Using a non-stick frying pan, saute the onions in the olive oil, stirring frequently until the onions are somewhere between golden brown and dark brown. Set aside.

In a small frying pan, saute the almonds in butter, stirring constantly until the almonds are golden brown. Turn off the heat and let the almonds continue to cook for 1 minute. Transfer to a plate and let cool.

Put the rice in a large bowl and cover with tap water; gently swish the bowl and pour out the now cloudy water, taking care not to break the rice grains during this process. Repeat this until the water runs clear (this may mean 10-12 rinses). Drain out all the rinsing water.
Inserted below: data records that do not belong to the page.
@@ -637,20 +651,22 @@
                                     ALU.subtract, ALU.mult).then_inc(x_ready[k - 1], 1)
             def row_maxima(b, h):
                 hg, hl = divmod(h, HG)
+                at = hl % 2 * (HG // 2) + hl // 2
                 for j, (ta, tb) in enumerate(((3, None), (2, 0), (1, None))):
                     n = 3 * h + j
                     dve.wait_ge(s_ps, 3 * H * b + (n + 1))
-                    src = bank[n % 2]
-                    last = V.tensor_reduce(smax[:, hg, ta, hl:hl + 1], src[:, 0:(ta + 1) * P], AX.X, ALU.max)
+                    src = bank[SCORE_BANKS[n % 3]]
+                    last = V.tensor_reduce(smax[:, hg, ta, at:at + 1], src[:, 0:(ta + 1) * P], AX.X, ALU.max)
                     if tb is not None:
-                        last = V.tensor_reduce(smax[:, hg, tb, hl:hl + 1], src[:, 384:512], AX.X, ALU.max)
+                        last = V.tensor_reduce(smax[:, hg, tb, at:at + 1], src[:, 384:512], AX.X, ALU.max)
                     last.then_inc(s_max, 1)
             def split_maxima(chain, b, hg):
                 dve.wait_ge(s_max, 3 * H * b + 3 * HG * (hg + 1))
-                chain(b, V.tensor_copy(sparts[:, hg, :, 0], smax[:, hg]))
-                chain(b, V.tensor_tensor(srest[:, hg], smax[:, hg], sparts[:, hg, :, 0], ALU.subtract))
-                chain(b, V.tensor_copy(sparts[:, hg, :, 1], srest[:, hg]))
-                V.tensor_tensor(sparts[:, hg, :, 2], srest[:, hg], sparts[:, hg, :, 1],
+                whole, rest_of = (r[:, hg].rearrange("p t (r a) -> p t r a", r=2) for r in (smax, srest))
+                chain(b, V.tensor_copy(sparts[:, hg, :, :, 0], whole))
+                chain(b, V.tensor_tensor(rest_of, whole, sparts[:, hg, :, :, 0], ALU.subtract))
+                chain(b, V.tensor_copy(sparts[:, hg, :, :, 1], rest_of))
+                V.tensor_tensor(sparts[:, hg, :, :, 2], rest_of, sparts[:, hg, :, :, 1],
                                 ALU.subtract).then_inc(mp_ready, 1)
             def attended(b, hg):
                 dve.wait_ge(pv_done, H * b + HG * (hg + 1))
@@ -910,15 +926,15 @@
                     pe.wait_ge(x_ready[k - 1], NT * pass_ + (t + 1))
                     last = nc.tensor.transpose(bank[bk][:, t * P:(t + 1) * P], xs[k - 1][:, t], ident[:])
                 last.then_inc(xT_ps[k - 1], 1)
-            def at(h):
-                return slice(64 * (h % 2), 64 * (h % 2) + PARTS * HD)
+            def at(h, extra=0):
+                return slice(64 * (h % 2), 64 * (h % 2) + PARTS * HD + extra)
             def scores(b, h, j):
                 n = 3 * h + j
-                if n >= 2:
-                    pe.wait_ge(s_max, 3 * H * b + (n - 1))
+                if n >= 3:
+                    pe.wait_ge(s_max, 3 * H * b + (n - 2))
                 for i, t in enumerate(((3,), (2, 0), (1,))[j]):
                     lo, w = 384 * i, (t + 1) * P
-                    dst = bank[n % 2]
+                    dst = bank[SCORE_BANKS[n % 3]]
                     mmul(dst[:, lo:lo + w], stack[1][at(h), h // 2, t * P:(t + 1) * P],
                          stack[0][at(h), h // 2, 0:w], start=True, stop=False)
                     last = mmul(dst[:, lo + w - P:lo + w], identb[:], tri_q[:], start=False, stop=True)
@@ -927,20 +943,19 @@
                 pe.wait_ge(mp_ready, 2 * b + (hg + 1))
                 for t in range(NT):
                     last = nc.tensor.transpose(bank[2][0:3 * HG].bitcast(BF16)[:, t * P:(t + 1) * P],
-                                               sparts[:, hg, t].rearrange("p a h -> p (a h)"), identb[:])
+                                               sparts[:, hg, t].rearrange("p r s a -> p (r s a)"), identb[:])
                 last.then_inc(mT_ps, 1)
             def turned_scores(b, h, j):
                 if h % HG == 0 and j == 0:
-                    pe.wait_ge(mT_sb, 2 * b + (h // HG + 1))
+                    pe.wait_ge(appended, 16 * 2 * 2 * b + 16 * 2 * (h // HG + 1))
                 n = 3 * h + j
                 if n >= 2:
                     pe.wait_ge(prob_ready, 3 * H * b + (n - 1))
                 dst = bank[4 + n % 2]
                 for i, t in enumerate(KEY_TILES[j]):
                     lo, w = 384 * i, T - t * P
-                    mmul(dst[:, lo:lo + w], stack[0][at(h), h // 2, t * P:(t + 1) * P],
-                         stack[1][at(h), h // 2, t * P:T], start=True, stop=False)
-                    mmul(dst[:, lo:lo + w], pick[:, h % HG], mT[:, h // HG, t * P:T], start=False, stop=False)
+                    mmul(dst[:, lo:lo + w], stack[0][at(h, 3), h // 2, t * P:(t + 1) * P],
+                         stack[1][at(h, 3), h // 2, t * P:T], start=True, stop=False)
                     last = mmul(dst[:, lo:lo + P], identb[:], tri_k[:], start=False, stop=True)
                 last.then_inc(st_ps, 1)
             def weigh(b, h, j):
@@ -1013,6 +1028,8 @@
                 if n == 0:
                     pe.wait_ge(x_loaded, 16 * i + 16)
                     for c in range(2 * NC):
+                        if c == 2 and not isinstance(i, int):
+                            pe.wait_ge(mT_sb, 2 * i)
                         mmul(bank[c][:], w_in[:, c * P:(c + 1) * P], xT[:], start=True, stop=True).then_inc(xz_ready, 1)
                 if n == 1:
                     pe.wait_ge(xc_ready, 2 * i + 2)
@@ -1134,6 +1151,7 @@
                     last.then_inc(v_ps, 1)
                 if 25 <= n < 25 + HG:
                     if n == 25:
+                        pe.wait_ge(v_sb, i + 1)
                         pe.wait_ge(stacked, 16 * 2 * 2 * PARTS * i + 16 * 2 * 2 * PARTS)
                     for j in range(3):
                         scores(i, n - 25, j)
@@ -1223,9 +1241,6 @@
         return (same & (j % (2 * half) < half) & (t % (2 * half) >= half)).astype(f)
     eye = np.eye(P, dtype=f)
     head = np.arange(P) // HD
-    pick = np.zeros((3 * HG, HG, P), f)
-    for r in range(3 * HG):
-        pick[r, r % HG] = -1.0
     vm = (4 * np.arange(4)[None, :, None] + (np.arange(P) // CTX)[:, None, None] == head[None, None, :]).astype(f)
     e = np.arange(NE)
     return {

Take a larger, non-stick pot and add the 1-inch cube of butter. Melt over low heat. Add the cinnamon stick, cardamon pods, cumin seeds, and peppercorns and saute until the cumin seeds are sizzling (2-3 minutes; take care not to let the butter burn). Add the rest of the uncooked rice and the sauteed onions and mix gently. Add 1/4 tsp. salt and 2 1/2-3 cups broth (enough to cover the rice). Cover and cook over medium heat until almost all the water is absorbed (about 25-30 minutes). Stir once or twice to prevent sticking. While there is still some water left, ad the frozen peas, cover, and continue to cook until the peas have separated. Mix rice and peas gently. The peas should cook with the rice for 4-5 minutes. When all the water has been absorbed, test the doneness of the rice by testing. Turn off the heat, replace the lid, and let the rice mixture sit for 7-10 minutes.

Add the raisins and almonds to the rice and stir gently. Remove the cinnamon stick and as any cardamon pods you can find.